Health Risks of High Intake of Magnesium
High consumption of magnesium results in the various health complication in the individuals. Over dose of magnesium may result in the kidney damage. Excess magnesium causes the impairment of central nervous system which results in paralysis. High intake of magnesium may also results in diarrhea which is further associated with nausea, vomiting and abdominal cramps.
Deficiency of Magnesium
As already discussed magnesium is an important mineral for the several body functions.

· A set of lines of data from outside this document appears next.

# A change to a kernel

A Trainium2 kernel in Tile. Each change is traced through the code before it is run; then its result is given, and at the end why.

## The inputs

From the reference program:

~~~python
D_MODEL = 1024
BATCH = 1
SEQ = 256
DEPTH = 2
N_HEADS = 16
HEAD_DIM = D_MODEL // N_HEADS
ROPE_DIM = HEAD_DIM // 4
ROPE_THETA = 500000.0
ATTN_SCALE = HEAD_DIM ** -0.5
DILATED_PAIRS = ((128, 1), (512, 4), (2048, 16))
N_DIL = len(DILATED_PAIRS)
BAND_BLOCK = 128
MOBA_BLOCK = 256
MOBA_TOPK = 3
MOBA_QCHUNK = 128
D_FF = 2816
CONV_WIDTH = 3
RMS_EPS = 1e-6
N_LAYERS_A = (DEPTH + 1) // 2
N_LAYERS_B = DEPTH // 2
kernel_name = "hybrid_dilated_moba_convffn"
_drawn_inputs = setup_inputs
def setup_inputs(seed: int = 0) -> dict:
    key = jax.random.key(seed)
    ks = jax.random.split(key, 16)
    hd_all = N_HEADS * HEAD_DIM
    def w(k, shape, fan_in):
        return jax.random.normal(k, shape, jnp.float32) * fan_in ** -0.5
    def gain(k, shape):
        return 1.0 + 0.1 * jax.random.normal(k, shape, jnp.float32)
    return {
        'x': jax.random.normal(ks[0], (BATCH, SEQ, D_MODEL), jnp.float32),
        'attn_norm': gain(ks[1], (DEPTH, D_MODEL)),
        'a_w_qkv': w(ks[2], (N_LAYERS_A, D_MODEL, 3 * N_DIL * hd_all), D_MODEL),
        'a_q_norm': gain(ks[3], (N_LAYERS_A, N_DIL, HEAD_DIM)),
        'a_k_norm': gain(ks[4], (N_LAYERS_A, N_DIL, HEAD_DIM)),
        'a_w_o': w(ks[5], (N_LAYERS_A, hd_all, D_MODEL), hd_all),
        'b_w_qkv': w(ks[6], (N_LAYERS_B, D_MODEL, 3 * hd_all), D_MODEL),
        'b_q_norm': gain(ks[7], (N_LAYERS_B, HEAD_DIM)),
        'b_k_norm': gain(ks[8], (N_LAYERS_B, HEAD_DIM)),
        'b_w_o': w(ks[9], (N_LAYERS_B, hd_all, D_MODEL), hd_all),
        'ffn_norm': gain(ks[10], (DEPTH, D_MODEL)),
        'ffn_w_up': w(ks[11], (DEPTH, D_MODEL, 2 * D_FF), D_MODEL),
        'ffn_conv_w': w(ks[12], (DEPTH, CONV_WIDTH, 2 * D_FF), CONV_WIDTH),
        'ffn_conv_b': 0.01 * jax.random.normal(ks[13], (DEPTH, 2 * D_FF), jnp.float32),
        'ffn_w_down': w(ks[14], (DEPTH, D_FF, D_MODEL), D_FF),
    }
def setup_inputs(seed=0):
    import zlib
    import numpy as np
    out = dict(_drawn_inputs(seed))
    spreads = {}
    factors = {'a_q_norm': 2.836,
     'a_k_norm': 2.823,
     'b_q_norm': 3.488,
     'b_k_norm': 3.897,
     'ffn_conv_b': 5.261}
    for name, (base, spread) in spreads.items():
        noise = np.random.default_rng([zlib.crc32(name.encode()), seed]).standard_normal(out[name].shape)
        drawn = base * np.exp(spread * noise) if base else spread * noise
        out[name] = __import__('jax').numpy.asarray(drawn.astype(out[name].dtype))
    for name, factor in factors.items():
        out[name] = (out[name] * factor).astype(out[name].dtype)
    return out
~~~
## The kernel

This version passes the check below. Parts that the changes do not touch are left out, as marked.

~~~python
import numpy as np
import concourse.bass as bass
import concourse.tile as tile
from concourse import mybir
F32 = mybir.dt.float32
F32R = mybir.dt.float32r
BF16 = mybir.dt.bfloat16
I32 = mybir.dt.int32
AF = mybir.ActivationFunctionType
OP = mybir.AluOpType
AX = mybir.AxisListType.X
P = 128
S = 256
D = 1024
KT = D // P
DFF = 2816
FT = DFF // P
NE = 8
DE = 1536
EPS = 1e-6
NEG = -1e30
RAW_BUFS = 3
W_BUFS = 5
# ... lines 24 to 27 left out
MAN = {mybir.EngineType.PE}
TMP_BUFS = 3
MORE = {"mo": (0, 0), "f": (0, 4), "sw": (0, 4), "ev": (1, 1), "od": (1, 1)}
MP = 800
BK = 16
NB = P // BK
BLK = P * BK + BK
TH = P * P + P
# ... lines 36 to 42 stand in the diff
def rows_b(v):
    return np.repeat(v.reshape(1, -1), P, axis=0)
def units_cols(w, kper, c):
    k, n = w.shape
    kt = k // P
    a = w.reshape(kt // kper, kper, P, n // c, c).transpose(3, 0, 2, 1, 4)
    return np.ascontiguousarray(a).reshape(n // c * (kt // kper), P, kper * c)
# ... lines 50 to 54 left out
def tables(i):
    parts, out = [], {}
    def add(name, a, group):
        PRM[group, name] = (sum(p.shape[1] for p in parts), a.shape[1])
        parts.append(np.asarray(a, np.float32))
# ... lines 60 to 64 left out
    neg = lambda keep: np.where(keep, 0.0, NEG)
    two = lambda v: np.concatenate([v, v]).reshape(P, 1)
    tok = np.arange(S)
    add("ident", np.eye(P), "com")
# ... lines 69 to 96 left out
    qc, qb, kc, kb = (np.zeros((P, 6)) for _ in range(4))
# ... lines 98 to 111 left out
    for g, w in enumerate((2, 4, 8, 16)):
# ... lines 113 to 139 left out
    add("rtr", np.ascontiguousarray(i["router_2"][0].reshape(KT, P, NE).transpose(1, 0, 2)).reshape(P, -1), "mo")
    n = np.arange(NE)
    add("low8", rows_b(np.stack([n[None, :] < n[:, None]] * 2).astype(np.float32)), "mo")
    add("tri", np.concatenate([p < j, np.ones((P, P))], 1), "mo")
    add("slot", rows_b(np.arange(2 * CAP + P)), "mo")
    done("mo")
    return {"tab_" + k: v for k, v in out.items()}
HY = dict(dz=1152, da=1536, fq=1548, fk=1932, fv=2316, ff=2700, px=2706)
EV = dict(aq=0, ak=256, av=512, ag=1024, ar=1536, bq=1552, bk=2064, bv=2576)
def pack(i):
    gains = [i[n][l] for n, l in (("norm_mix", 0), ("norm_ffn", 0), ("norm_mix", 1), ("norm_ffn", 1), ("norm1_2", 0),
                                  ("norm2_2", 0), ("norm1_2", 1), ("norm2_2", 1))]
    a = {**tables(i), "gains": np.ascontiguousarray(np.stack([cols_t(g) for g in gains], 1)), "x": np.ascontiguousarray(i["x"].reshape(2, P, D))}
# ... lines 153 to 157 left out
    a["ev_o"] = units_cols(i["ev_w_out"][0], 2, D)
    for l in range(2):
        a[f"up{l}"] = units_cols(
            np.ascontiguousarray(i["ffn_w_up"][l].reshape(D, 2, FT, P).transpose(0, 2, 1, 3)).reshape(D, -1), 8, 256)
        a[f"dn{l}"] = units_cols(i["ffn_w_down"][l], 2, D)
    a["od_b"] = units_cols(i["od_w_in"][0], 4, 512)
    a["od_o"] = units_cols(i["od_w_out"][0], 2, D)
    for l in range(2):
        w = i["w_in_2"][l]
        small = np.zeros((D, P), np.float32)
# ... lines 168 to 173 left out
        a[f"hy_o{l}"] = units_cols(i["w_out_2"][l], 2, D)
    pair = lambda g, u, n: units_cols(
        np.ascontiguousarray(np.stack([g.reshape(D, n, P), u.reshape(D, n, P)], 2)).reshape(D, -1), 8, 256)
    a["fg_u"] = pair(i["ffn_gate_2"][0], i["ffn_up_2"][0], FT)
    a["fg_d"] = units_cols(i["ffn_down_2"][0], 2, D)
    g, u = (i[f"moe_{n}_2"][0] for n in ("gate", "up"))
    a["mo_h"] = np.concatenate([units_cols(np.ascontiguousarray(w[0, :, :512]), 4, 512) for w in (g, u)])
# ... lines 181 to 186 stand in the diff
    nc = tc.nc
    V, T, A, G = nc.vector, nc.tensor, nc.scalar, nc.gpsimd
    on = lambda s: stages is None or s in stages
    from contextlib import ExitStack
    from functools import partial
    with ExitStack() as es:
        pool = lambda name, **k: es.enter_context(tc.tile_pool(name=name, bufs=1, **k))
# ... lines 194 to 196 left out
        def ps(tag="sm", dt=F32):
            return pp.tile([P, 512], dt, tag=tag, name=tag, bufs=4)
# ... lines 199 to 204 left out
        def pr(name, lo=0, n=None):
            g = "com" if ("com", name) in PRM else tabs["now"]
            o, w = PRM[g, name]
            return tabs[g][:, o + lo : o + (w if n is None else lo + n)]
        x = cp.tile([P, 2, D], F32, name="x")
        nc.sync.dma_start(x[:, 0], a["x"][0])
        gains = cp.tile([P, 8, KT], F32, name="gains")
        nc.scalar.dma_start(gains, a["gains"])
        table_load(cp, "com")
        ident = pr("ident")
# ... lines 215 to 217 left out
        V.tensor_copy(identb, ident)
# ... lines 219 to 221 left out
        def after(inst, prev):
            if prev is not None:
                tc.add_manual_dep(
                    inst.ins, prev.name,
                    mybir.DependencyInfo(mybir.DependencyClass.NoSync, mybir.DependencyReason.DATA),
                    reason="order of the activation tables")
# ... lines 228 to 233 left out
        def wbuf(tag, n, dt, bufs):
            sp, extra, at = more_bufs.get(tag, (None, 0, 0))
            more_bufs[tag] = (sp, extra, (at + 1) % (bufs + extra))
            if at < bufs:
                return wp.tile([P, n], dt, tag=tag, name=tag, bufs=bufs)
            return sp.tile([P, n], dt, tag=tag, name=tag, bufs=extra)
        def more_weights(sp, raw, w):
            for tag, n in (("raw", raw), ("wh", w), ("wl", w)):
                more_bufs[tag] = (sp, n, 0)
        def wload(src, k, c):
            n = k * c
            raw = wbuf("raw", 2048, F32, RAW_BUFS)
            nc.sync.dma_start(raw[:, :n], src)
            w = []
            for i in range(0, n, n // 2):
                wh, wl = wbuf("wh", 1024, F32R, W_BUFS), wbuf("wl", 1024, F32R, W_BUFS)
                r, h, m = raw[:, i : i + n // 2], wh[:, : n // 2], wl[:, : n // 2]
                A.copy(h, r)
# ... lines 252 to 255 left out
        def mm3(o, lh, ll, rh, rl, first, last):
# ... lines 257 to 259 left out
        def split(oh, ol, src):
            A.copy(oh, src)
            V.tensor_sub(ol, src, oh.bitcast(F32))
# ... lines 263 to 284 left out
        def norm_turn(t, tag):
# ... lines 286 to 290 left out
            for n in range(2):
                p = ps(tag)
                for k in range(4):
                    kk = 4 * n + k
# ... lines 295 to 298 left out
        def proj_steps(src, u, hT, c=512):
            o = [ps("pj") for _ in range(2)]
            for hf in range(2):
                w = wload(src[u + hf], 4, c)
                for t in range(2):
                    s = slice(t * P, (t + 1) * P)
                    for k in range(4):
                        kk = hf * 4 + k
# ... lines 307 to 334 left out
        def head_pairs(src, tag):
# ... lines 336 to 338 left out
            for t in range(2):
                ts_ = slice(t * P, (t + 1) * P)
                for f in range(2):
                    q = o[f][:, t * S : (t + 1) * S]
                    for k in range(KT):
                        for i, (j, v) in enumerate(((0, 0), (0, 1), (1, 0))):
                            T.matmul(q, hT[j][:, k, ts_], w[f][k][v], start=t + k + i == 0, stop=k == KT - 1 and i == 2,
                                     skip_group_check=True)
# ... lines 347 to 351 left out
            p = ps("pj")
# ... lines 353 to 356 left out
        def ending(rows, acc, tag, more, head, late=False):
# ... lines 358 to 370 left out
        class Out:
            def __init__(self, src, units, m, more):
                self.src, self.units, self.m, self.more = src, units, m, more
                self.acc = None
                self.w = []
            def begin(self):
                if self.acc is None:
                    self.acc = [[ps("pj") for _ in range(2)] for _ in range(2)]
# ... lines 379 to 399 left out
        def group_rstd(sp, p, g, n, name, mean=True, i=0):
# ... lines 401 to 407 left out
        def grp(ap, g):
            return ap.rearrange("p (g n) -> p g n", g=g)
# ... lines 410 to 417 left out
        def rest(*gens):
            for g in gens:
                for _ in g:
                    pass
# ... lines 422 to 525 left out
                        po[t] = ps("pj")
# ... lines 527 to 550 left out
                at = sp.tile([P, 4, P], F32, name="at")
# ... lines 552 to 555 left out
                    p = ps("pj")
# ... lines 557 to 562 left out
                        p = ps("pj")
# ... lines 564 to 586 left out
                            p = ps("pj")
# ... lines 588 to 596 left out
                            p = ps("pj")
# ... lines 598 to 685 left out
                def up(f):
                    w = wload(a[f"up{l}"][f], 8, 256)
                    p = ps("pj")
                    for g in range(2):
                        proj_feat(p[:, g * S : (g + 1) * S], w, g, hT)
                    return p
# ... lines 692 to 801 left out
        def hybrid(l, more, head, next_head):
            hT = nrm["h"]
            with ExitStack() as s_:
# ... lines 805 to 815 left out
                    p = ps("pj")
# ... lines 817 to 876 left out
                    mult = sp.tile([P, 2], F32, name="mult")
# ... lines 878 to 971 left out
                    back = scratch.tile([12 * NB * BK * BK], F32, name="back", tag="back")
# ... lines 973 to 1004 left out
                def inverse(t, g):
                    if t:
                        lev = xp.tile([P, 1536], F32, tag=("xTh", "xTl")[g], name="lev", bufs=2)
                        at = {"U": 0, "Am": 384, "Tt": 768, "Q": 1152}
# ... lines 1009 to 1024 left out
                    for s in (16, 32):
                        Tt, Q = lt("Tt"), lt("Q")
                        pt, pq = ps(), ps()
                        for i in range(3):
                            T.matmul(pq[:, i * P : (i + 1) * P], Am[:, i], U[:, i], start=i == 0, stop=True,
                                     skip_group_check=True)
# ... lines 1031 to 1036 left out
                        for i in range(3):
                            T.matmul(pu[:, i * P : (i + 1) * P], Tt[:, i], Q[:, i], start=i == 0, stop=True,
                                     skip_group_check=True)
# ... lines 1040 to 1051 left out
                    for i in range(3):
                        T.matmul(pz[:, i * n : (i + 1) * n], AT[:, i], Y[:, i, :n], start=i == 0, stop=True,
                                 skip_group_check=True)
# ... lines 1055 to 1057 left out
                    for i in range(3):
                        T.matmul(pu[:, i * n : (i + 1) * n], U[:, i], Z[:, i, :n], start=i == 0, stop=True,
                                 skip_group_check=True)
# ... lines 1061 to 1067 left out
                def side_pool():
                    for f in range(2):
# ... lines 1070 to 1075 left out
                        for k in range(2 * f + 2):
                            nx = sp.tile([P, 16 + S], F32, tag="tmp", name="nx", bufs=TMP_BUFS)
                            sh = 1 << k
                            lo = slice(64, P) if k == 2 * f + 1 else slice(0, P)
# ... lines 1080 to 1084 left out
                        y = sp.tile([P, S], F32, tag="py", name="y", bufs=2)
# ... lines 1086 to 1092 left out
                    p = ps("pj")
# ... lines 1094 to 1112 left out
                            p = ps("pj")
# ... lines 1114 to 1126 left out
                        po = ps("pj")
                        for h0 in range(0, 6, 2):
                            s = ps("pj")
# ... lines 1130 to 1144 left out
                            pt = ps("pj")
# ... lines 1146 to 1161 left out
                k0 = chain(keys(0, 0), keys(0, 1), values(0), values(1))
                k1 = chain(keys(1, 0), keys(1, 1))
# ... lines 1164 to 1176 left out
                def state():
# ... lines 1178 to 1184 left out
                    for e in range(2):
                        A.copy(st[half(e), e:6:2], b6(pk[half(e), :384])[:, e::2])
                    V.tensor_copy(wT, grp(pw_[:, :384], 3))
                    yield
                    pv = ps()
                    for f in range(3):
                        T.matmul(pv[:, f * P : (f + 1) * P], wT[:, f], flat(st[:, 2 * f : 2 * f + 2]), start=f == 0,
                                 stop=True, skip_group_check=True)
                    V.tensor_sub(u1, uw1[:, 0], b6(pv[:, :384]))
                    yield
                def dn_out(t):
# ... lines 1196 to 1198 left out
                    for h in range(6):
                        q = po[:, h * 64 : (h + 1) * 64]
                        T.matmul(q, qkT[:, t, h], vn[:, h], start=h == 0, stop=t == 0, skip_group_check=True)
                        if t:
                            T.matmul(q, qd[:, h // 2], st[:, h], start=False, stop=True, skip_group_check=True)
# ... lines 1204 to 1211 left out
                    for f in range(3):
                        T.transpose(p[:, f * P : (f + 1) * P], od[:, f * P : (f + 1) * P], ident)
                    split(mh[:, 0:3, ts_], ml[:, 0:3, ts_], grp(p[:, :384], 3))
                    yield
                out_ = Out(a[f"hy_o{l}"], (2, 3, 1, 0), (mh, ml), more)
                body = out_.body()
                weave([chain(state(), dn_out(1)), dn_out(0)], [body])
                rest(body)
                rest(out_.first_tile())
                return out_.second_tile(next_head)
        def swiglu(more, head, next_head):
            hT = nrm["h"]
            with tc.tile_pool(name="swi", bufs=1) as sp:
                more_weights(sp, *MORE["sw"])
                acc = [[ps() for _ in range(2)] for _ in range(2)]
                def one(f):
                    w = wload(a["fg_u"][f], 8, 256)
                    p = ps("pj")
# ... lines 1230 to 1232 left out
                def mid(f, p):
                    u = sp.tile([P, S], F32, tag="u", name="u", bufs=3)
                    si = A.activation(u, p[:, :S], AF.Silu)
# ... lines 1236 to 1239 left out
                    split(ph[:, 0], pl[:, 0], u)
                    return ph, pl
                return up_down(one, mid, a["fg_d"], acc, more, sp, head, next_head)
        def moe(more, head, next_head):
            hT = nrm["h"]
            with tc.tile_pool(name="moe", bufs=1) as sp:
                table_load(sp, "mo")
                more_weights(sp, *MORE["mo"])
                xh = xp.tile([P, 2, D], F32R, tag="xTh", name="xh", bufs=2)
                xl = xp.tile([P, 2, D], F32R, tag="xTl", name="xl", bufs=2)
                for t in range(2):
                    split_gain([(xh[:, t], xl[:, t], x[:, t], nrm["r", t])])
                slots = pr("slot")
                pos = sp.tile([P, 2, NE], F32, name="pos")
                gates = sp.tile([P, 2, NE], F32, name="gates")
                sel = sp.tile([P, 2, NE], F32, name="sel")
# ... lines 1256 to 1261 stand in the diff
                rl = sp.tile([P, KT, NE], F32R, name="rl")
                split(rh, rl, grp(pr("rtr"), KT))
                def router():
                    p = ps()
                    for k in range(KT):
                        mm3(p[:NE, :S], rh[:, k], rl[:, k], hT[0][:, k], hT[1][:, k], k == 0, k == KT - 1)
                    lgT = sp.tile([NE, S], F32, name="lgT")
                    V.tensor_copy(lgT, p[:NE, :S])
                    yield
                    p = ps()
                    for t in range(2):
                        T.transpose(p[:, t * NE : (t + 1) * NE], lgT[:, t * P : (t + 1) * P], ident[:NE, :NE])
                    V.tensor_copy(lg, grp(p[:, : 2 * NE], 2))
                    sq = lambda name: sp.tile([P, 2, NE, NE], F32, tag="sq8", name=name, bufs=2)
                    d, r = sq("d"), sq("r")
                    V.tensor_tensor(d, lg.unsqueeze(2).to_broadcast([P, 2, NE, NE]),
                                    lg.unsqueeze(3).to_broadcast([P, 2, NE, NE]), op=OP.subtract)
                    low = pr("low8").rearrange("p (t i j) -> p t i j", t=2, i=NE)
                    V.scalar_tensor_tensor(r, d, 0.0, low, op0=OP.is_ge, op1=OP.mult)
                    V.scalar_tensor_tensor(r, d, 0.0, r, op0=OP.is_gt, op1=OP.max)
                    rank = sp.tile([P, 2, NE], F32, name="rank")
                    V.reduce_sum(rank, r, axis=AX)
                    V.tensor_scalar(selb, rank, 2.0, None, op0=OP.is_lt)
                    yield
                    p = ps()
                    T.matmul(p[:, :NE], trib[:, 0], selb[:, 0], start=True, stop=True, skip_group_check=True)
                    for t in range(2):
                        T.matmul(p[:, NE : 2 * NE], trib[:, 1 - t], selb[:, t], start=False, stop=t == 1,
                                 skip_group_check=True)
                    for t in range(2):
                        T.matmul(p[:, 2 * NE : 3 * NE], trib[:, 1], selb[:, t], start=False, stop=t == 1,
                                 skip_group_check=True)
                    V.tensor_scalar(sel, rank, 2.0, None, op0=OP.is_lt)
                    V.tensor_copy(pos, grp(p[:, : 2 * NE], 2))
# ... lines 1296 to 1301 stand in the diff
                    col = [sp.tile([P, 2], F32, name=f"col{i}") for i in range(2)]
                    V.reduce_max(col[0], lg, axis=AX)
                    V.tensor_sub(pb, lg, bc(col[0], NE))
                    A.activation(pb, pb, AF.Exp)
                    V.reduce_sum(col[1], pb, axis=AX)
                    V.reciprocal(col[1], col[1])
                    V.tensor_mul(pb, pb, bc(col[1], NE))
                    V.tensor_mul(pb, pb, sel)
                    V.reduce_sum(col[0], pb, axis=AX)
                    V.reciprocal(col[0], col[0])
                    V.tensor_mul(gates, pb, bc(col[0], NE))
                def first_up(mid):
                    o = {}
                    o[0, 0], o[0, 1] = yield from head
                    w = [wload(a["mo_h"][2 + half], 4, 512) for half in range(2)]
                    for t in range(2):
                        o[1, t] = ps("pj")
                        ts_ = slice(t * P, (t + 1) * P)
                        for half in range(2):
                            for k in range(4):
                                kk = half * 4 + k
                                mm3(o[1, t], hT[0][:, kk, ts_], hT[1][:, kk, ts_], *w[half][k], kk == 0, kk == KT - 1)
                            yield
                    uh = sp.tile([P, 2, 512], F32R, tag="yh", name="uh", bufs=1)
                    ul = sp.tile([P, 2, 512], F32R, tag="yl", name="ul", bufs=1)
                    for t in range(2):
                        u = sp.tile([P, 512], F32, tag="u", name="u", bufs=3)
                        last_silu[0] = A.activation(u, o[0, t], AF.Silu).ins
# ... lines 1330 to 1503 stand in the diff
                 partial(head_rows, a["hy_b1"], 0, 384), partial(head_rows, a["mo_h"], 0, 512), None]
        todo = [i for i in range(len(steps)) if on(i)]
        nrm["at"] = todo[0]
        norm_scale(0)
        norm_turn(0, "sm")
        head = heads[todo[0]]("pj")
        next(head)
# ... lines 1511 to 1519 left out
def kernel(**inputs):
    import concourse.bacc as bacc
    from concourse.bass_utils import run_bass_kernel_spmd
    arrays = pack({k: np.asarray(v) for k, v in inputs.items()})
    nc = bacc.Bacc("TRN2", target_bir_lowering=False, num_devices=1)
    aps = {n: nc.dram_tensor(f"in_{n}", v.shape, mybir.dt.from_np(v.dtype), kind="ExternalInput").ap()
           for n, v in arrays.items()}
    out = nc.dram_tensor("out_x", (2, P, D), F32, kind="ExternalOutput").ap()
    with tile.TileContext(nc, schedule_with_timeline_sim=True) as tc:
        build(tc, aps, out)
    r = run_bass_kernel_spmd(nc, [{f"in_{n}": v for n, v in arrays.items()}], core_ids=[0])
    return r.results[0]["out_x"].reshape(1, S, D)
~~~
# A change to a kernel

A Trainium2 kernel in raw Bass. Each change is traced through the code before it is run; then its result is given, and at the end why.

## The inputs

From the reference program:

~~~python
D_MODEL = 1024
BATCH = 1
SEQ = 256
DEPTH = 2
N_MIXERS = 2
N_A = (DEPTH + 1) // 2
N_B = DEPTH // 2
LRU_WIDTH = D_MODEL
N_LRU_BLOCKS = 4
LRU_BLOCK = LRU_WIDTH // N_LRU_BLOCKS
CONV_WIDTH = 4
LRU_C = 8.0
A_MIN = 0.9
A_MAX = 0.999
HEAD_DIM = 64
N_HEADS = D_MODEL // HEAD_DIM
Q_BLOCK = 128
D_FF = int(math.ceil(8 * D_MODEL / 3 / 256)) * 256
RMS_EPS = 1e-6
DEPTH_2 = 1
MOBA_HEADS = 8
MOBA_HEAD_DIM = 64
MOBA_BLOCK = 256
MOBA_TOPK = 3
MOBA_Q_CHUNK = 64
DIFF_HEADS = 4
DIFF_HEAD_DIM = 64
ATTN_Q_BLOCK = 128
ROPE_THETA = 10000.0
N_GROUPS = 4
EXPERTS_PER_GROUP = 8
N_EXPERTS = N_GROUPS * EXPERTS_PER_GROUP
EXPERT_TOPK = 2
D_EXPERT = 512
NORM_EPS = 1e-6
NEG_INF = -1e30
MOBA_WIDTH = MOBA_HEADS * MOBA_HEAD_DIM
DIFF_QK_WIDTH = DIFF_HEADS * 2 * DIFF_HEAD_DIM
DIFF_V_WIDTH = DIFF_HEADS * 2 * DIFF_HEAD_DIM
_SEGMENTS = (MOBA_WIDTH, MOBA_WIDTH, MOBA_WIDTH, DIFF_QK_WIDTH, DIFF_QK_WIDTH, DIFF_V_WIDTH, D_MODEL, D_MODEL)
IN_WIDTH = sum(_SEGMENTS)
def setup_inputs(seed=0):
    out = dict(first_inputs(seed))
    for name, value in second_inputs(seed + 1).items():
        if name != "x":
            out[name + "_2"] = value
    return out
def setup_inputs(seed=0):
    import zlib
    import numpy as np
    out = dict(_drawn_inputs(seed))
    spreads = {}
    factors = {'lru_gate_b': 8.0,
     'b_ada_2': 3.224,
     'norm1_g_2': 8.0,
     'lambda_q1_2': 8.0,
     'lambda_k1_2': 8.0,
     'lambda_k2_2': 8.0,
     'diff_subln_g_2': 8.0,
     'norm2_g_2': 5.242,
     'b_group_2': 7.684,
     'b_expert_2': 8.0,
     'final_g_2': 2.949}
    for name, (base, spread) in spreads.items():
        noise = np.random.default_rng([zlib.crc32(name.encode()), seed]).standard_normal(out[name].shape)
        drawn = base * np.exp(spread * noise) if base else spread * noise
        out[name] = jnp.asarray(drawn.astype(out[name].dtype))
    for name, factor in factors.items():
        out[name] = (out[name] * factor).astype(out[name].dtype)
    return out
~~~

Deficiency of magnesium results in the various health issues which are given below:-
- Muscle cramps
- High blood pressure
- Weakness in body
- Potassium deficiency
- Chest pain
- Irregular heart beat
- Deficiency of calcium
Food Sources of Magnesium
Green leafy vegetables like spinach, legumes and broccoli are the good source of magnesium. Whole grains, brown rice, black beans, oatmeal, carrot, banana, milk, avocado, cereal, peanuts, banana, almonds, black beans, milk, soymilk and yogurt also contain the significant amounts of magnesium.
Daily Intake Recommendation of Magnesium
- For 0-6 months requirement is 30mg (milligrams)
- For 7-12 months requirement is 75mg.
- For 1-3 years requirement is 80mg.
- For 4-8 years requirement is 130mg.
- For 9-13 years requirement is 240 mg.
- For Males 14 to 18 years magnesium requirement is 410mg.
- For males 19-30 years magnesium requirement is 400 mg.
- For males 31 years magnesium requirement is 420 mg.
- For females 14 to 18 years magnesium requirement is 360 mg.
- For females 19-30 years magnesium requirement is 310 mg.
- For females above 31 years magnesium requirement is 320 mg.
- For pregnant mothers magnesium requirement is 350mg.
- For lactating mothers magnesium requirement is 310 mg.